What time are you reporting here? Is it the section between 'initialise_phi'
and 'time_loop'
?
If you do some counting of the memory accesses, you can quickly estimate how well the code is performing.
First loop nest
Variable | Write | Read |
---|---|---|
phi |
0 | 5 |
tempr |
0 | 5 |
lap_phi |
1 | 0 |
lap_tempr |
1 | 0 |
phi_dx |
1 | 0 |
phi_dy |
1 | 0 |
epsil |
1 | 0 |
epsilon_deriv |
1 | 0 |
Second loop nest
Variable | Write | Read |
---|---|---|
phi |
1 | 1 |
epsil |
0 | 5 |
epsilon_deriv |
0 | 4 |
phi_dx |
0 | 2 |
phi_dy |
0 | 2 |
tempr |
1 | 1 |
lap_phi |
0 | 1 |
If you sum these values, it gives you the amount of memory accessed to update one grid cell:
Write | Read | |
---|---|---|
Total | 8 | 26 |
So a total of 34 elements per cell update, 8 bytes each, which gives 272 bytes per cell update. I ignored the where(phi > ...) ...
clipping part, which is essentially a third and fourth loop nest, so take the following numbers with a grain of salt.
Now if you calculate the rate (cell updates per second), using the best number from Test 2:
rate = ((2000 * 2000) cells) * (2000 steps) / 98.173 s = 81.5 MUPS (mega cell updates per second)

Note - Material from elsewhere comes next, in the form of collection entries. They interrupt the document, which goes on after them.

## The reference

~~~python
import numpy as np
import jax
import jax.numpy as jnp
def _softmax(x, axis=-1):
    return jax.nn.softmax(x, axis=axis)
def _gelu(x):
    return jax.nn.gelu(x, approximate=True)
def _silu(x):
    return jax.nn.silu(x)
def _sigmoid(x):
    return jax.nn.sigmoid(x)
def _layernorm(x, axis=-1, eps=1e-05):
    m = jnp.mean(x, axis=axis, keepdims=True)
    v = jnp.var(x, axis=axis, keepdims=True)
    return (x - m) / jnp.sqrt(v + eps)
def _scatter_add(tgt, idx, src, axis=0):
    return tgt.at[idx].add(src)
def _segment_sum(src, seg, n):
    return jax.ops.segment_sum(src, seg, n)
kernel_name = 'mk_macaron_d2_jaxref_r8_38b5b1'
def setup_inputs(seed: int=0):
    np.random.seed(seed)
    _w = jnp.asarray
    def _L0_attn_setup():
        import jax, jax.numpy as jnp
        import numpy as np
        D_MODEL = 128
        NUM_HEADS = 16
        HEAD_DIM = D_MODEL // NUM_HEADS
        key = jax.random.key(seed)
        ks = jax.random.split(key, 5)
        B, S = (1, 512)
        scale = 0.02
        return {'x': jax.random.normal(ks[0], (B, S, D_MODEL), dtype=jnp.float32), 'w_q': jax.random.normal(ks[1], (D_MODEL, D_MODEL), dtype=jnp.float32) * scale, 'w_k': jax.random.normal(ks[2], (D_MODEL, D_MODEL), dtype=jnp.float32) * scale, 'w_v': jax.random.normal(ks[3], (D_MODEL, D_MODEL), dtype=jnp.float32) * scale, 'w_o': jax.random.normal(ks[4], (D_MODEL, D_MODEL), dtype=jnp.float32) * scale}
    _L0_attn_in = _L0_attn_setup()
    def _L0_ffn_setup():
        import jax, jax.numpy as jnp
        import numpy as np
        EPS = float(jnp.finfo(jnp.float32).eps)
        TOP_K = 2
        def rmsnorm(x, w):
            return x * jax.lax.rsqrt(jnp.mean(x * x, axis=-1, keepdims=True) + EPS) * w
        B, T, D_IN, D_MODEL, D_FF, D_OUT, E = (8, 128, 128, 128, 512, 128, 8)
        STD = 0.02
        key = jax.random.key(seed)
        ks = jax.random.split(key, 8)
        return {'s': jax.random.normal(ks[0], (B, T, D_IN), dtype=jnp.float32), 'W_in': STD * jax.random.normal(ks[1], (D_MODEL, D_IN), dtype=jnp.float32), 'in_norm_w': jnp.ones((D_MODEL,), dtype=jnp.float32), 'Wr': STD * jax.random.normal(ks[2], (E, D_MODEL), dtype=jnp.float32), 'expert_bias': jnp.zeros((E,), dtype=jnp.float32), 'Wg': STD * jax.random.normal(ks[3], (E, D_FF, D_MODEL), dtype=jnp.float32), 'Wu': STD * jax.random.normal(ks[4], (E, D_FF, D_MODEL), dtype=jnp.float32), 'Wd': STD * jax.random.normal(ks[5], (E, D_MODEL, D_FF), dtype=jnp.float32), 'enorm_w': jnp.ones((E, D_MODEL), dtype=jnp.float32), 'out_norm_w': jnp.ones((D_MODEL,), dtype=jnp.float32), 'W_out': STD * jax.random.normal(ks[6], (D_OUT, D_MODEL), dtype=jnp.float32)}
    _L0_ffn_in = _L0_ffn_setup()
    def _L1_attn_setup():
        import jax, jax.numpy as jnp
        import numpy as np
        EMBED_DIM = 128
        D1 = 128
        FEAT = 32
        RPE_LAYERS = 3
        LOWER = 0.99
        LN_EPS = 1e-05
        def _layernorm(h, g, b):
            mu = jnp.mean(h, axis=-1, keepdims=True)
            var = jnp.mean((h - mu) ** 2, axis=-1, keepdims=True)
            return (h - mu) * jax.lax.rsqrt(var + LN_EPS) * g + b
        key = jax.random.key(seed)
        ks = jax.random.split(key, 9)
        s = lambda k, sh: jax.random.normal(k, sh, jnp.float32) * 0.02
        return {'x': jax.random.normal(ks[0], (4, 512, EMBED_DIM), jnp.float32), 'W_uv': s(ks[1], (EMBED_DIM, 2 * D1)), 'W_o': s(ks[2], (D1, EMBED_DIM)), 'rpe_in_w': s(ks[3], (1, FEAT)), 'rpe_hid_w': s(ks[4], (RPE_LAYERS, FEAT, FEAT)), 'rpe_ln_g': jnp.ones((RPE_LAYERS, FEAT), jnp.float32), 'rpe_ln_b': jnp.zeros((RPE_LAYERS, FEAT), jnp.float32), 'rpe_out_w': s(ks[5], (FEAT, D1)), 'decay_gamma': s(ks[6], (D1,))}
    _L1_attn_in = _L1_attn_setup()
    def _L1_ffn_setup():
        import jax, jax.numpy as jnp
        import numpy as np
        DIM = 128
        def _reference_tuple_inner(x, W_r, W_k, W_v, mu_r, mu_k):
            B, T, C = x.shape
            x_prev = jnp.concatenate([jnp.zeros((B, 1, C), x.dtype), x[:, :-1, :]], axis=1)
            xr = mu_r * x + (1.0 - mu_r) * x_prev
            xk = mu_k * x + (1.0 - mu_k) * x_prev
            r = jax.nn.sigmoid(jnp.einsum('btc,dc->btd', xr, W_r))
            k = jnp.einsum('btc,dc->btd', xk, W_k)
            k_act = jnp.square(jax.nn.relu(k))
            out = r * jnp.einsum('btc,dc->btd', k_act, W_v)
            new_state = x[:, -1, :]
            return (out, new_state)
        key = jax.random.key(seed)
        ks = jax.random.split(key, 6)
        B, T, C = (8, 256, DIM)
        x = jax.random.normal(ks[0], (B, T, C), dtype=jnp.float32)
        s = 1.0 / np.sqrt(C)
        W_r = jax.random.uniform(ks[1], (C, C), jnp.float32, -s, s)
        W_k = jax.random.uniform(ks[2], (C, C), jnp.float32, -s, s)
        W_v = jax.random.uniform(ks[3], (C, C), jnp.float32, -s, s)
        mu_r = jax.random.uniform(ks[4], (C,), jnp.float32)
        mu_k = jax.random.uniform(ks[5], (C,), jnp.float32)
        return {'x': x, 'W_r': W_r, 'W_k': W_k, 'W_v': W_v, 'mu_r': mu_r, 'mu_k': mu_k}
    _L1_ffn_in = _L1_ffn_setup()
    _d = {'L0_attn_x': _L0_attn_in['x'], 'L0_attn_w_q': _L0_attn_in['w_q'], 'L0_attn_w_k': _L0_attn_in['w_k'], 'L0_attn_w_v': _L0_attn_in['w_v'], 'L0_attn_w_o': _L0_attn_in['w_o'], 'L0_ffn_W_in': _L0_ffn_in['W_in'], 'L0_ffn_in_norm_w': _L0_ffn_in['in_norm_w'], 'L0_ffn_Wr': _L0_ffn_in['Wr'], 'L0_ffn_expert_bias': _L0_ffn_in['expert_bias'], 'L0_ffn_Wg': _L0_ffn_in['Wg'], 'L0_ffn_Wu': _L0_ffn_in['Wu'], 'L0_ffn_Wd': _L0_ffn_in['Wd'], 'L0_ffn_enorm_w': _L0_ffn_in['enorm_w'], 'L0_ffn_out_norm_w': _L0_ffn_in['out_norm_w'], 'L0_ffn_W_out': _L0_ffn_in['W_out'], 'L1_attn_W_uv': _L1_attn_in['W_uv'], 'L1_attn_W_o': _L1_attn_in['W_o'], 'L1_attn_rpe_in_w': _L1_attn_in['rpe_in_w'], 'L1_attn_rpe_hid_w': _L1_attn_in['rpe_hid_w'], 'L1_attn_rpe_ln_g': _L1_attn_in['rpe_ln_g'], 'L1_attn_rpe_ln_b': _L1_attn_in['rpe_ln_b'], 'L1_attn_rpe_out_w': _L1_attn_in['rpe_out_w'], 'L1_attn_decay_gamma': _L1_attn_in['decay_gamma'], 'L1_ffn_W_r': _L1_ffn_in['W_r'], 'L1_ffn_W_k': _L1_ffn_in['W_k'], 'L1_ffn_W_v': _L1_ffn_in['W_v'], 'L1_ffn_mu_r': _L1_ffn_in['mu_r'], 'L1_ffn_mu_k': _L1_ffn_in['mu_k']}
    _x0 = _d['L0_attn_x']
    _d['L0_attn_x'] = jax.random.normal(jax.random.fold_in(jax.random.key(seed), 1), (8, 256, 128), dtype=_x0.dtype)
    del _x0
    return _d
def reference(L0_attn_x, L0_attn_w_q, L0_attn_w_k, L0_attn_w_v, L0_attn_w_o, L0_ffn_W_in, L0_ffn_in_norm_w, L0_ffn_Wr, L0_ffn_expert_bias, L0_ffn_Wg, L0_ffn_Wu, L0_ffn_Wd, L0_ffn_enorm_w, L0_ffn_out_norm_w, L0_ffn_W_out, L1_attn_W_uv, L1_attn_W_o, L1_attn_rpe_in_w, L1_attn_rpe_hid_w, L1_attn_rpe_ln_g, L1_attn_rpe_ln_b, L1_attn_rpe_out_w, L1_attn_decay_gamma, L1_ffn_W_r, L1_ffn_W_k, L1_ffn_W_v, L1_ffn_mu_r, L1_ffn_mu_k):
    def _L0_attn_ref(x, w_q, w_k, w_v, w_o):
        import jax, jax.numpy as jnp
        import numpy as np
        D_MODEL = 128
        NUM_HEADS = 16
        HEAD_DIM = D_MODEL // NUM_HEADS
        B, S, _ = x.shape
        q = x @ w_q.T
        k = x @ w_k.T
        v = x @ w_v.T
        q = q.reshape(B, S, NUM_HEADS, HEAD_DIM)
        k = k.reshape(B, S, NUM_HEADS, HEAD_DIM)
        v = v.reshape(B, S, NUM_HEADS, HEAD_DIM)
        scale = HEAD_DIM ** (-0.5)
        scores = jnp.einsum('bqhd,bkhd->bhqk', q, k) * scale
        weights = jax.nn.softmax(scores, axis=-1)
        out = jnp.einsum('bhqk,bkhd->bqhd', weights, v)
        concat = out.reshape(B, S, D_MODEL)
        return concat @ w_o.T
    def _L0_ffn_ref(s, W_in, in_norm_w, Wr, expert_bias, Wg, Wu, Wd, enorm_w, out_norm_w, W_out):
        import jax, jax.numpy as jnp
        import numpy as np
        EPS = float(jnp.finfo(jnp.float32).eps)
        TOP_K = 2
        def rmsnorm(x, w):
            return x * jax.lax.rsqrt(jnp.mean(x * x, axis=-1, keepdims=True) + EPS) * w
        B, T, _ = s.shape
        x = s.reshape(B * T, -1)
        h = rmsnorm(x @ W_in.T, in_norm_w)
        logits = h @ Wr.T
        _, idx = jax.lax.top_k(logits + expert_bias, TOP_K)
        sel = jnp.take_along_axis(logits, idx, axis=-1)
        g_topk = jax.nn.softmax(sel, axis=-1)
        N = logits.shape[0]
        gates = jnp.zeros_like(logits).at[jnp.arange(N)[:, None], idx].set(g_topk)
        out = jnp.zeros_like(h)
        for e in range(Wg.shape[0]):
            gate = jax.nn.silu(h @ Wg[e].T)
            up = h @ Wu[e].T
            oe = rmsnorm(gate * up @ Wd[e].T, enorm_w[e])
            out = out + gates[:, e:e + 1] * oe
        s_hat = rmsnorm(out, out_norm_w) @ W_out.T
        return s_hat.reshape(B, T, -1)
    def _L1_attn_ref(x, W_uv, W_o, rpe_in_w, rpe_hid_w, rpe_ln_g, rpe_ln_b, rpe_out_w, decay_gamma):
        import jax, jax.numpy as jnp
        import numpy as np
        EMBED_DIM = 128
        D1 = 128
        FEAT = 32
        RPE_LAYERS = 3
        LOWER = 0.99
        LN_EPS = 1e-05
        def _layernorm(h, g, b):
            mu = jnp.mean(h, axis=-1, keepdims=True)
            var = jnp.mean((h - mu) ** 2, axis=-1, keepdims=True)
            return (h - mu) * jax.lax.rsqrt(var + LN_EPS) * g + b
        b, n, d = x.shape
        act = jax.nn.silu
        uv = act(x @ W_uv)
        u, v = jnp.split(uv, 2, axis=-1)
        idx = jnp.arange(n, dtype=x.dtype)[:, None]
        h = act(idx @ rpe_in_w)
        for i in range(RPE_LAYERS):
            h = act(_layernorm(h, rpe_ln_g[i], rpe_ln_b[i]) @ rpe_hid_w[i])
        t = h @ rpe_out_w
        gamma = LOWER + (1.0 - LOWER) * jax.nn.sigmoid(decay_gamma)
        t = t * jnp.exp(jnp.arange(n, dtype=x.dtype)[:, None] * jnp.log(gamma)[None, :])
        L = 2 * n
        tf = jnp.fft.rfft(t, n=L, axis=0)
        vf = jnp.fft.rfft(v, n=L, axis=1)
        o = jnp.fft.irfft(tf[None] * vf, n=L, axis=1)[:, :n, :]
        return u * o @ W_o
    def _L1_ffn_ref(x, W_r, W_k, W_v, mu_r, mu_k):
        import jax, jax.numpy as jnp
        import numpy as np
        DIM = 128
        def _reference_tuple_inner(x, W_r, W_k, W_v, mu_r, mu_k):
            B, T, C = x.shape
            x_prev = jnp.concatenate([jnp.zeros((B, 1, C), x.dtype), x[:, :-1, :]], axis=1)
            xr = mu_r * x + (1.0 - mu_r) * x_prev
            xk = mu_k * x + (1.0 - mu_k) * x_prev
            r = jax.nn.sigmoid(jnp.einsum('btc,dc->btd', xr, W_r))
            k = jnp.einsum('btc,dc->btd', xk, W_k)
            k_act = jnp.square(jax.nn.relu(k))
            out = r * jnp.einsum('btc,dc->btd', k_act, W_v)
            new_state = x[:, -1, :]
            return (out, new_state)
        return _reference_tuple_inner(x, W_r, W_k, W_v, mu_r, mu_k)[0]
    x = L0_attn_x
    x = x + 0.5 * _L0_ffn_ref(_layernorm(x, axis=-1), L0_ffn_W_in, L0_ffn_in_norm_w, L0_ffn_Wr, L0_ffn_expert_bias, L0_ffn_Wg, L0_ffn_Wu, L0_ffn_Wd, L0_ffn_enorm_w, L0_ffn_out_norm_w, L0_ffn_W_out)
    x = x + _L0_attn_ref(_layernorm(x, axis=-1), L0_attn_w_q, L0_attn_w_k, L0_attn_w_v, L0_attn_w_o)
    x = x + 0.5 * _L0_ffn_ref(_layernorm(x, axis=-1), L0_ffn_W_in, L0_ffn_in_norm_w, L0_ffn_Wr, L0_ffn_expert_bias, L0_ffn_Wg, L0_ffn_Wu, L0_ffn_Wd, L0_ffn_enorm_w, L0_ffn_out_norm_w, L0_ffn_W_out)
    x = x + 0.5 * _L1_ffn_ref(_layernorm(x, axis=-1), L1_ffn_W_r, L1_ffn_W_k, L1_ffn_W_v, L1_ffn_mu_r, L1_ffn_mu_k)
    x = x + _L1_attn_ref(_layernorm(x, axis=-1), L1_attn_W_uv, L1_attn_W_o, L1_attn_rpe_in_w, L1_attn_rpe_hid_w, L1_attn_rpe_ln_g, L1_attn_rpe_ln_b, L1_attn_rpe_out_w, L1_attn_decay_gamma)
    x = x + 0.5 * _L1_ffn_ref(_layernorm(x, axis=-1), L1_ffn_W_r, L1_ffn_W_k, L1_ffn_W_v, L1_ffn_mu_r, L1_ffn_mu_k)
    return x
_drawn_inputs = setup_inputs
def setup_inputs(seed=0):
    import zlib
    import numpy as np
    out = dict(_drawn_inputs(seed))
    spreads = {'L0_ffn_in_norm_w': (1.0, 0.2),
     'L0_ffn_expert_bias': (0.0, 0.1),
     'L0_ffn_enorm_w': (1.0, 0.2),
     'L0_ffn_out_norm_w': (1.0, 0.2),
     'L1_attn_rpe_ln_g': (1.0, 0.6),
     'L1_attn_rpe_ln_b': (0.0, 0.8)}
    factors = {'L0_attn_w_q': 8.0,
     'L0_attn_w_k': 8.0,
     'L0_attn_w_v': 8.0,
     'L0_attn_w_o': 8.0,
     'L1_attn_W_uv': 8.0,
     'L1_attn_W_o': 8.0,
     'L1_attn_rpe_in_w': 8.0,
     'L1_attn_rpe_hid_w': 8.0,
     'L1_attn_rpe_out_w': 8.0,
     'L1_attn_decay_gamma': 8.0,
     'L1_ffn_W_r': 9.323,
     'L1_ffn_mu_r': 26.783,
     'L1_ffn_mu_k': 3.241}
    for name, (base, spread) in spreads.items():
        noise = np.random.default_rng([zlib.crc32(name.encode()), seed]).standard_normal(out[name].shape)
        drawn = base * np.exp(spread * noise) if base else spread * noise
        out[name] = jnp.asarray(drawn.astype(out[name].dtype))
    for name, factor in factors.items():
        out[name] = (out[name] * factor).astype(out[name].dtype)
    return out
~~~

If you multiply the rate by the memory balance, you get an effective bandwidth:
bw = (81.5 MUPS) * (272 bytes per cell update) = 22168 MB/s = 22.17 GB/s
If you look up the properties of your processor, you’ll find it has a peak memory bandwidth of 50 GB/s, so you are using about 40 % of it. (For the 2000^2 grid, 8 field variables, double precision, you need 256 MB of memory which exceeds the 12 MB L3 cache. The 200^2 case only needs 2.56 MB)
Assuming your code is bandwidth-limited (typically stencils codes are) this is not that bad. I’m guessing you could probably go a little faster (say up to 60-70 % of the theoretical bandwidth). Your kernel uses trigonometric functions (sin, cos, atan) so perhaps that gives it a slightly higher arithmetic intensity, which balances out the memory load time. You could verify this by looking at the hardware performance counters using certain tools. For your loop nests, if you would introduce a layer of halo cells for the periodic boundary condition, it would make the loop easier to vectorize and perhaps speed it up a little.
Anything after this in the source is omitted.